Perspective: Telephone data issue overblown
Intelligence shortcomings have been linked to miscalculations on Iraq’s weapons of mass destruction. The 9-11 airliner hijackings and disasters have been blamed in part on poor intelligence.
Americans have demanded more of our intelligence agencies. They have been getting it - and with some good results.
But now the headlines blare: “Furor erupts over phone database.”
USA Today, The New York Times and other news agencies have led their reports with the story that the National Security Agency “has collected records of millions of domestic phone calls, even as President Bush assured Americans that their privacy is fiercely protected.”
There is a chorus of outrage on both sides of the aisle in Congress.

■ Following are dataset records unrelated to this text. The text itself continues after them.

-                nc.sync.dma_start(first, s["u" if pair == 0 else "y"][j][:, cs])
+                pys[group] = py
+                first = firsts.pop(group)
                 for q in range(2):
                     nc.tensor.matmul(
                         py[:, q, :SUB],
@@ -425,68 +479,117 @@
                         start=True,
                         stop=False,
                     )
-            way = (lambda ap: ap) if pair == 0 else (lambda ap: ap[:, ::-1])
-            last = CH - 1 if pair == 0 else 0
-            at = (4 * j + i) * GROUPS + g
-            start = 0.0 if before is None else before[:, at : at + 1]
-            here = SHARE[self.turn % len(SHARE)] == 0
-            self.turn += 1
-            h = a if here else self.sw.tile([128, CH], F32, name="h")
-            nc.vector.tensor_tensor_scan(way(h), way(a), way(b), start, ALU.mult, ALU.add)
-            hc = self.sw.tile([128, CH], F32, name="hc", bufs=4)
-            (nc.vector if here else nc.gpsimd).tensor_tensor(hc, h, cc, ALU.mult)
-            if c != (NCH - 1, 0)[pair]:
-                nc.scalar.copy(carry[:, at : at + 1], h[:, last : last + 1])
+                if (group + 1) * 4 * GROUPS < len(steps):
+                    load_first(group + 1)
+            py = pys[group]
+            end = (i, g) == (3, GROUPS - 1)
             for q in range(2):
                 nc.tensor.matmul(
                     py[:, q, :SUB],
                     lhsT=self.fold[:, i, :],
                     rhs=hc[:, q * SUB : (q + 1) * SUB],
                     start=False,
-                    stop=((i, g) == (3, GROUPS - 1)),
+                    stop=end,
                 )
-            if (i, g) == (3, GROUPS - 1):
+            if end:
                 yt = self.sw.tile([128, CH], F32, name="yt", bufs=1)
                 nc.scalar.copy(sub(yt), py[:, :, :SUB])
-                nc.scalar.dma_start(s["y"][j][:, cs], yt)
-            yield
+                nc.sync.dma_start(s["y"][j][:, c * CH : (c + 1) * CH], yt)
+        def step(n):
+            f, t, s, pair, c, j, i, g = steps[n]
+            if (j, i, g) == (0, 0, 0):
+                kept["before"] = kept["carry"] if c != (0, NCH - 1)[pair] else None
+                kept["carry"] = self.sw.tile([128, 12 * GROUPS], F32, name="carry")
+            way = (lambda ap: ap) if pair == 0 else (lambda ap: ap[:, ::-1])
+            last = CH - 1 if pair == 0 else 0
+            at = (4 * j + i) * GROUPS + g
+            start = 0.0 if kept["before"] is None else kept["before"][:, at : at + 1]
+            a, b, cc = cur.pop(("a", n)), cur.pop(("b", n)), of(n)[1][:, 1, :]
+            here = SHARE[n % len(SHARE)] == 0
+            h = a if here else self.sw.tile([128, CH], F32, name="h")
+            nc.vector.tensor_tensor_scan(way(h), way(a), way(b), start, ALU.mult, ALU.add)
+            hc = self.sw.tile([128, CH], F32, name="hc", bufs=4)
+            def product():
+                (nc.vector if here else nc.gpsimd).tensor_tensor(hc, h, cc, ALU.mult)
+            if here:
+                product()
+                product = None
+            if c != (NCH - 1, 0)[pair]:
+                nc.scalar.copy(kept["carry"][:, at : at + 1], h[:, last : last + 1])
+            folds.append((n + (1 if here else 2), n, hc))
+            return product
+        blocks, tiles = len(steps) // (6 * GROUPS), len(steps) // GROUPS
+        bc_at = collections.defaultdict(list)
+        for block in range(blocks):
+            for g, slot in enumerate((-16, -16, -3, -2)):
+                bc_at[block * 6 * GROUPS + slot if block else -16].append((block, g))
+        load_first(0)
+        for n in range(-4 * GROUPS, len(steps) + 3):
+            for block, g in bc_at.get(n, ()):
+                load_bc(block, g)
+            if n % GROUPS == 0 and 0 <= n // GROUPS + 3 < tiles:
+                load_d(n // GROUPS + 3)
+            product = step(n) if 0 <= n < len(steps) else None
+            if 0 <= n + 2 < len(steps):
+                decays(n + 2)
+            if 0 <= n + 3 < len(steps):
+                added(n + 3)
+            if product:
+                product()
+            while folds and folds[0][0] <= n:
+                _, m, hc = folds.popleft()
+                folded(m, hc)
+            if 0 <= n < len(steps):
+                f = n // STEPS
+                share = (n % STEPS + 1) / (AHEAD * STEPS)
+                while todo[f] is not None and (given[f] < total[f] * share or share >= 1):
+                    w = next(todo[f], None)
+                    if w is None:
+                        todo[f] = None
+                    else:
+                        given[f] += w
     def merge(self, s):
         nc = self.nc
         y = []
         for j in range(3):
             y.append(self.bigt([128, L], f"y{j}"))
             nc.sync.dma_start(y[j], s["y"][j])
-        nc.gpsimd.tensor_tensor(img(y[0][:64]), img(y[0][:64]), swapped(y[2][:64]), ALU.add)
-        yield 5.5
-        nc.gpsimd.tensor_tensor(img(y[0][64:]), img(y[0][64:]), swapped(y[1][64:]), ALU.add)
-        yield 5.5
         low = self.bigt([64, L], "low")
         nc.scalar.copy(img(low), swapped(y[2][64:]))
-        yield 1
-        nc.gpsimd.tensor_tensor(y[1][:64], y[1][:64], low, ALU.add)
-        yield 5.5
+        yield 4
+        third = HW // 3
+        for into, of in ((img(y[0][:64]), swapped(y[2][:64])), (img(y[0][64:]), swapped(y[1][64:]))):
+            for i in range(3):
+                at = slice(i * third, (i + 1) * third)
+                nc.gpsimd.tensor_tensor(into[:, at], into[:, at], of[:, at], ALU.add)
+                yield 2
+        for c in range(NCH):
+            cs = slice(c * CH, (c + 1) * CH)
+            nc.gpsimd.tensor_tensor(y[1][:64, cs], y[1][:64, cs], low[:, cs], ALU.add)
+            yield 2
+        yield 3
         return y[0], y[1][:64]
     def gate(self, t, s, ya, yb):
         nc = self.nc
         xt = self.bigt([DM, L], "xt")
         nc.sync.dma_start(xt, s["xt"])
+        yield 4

Let’s get something straight here.
In the first place, the NSA has not been collecting recordings of telephone conversations. It has been assembling the numbers of calls made between various stations.

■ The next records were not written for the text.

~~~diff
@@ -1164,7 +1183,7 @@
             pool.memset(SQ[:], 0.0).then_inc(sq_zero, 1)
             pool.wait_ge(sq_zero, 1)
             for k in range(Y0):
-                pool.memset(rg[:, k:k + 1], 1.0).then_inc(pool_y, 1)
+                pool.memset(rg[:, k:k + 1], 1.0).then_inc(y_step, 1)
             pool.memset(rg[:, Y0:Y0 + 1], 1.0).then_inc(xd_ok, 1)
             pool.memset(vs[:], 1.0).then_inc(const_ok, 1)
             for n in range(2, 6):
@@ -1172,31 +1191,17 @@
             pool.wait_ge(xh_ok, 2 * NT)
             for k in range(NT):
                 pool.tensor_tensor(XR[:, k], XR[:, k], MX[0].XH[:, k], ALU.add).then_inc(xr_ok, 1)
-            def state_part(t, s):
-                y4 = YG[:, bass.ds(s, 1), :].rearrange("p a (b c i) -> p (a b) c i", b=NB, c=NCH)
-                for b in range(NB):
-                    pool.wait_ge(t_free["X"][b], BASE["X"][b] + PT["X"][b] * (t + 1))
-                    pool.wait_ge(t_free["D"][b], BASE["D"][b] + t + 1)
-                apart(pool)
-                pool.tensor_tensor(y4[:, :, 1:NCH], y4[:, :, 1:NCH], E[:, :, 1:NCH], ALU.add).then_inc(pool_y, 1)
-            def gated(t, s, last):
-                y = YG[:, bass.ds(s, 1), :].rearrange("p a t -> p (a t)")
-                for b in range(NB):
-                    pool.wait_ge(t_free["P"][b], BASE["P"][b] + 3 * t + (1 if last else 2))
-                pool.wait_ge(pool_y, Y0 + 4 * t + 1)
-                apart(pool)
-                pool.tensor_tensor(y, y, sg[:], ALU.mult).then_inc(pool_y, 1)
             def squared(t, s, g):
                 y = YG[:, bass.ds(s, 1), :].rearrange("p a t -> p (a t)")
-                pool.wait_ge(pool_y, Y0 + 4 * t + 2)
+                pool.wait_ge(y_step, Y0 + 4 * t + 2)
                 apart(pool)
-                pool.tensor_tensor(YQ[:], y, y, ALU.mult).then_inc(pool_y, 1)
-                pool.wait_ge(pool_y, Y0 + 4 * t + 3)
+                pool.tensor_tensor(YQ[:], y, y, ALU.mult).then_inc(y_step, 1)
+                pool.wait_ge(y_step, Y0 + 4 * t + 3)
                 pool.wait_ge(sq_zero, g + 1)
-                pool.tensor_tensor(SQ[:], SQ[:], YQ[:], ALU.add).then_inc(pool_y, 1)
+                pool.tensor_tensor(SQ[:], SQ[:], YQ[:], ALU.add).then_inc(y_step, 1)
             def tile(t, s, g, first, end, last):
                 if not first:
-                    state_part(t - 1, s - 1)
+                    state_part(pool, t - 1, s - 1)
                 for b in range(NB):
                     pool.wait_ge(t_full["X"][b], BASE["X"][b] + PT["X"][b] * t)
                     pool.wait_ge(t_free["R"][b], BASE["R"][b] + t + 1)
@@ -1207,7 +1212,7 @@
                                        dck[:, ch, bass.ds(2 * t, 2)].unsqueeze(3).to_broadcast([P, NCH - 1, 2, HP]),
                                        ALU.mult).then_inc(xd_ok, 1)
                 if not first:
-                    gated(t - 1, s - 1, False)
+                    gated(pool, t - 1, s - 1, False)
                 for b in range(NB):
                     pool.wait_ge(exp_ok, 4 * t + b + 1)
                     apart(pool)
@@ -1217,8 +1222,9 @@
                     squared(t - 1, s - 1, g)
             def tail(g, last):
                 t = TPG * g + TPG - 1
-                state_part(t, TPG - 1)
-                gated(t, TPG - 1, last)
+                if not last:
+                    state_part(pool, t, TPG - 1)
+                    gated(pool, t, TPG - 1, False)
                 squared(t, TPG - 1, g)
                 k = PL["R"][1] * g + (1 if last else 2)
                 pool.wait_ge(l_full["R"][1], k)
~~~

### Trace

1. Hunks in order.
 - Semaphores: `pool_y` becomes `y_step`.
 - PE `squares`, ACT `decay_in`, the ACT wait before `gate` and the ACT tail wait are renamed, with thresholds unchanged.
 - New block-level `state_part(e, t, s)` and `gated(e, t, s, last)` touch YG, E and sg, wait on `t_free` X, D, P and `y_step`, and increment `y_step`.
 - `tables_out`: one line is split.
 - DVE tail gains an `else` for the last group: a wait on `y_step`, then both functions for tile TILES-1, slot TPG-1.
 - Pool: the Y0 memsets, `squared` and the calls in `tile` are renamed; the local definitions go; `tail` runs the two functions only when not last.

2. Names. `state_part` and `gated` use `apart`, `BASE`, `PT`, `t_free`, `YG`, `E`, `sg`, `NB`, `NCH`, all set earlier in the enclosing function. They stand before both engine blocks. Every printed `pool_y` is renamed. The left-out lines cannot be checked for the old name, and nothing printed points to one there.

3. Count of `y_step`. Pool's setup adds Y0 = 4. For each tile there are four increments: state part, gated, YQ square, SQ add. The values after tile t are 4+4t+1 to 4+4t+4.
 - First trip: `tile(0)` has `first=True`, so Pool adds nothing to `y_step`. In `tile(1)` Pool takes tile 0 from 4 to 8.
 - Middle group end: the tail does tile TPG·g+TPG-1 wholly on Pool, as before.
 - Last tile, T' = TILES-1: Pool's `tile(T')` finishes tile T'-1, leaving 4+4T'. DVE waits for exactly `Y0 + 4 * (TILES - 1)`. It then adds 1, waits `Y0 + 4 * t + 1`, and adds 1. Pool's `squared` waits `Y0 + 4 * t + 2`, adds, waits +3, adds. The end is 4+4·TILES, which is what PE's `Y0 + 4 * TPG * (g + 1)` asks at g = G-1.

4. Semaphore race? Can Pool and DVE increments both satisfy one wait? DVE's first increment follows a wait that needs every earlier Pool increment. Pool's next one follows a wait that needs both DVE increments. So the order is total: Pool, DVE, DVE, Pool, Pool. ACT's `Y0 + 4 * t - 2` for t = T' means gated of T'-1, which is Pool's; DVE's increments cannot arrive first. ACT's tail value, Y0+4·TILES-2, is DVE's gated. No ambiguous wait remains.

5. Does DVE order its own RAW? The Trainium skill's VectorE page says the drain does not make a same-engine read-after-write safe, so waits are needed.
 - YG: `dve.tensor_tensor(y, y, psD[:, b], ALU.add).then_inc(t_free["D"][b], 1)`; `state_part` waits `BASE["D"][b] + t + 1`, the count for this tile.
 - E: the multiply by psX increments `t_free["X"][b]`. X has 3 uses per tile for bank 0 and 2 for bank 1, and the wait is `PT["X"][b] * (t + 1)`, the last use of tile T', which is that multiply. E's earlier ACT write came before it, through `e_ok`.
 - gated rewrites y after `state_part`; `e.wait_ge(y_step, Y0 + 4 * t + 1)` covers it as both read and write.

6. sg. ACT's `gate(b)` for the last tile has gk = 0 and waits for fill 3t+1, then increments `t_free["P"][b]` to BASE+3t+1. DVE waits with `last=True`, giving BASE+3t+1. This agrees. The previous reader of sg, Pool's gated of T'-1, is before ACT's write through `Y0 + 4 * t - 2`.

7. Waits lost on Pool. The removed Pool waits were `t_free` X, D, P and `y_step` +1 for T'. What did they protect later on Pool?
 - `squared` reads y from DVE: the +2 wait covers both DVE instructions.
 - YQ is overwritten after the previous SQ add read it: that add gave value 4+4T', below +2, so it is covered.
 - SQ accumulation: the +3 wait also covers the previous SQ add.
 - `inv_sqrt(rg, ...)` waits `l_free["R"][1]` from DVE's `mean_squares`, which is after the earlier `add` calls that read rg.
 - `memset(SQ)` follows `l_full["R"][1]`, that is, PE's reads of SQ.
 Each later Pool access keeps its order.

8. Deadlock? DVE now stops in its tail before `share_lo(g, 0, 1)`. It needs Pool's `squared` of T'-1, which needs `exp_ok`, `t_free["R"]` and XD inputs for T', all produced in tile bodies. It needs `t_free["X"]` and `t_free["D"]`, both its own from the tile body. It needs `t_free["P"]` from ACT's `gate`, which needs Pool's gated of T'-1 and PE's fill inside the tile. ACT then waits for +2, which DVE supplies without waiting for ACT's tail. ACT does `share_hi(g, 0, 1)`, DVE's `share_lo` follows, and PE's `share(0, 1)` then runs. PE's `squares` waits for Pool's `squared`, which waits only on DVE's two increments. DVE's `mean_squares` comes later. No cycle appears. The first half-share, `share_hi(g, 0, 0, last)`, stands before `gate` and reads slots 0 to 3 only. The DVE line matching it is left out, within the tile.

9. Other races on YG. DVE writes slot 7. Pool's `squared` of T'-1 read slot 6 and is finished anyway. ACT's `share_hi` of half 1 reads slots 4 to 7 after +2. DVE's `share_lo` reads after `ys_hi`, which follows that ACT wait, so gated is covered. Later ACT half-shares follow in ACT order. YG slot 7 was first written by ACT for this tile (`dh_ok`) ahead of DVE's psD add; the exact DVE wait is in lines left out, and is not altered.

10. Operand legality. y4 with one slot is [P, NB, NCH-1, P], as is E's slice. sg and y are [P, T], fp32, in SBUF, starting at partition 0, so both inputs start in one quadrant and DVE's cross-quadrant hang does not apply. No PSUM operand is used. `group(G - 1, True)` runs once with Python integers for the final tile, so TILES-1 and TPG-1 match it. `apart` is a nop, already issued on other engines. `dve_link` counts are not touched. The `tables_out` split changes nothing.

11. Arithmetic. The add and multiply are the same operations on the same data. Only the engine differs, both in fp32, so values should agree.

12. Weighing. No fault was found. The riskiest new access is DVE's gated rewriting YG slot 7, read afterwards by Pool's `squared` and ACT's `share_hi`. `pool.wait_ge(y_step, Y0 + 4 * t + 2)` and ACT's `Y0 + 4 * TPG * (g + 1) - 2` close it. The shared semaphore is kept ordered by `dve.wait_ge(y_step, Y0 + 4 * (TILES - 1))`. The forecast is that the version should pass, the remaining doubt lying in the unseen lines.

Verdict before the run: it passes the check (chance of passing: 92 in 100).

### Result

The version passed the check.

It isn’t interested in chatter calls between teenagers or gossip calls between neighbors or business communications.
But from various intelligence sources, profiles of potentially dangerous people can emerge. A database of phone calls - numbers, not conversations - can provide important pieces of a puzzle pointing to conspiracies to commit acts of terrorism.
That’s the way intelligence works. In the hands of experienced analysts, the all-important big picture is made up of small bits of information.
The collection of the telephone data base has been going on since shortly after 9-11 and there has been no reason for any of us to feel our rights or privacy have been violated or compromised.
But this data might well have been important in letting our intelligence people focus on potentially dangerous things in the making.
What we are reading about and hearing on the networks today amounts to little more than sensationalism, pretended outrage and political posturing.
The real concern should not be over some intelligence analyst and his computer counting and assembling numbers of phone calls, but on senseless pretensions of outrage that could compromise the safety of our people.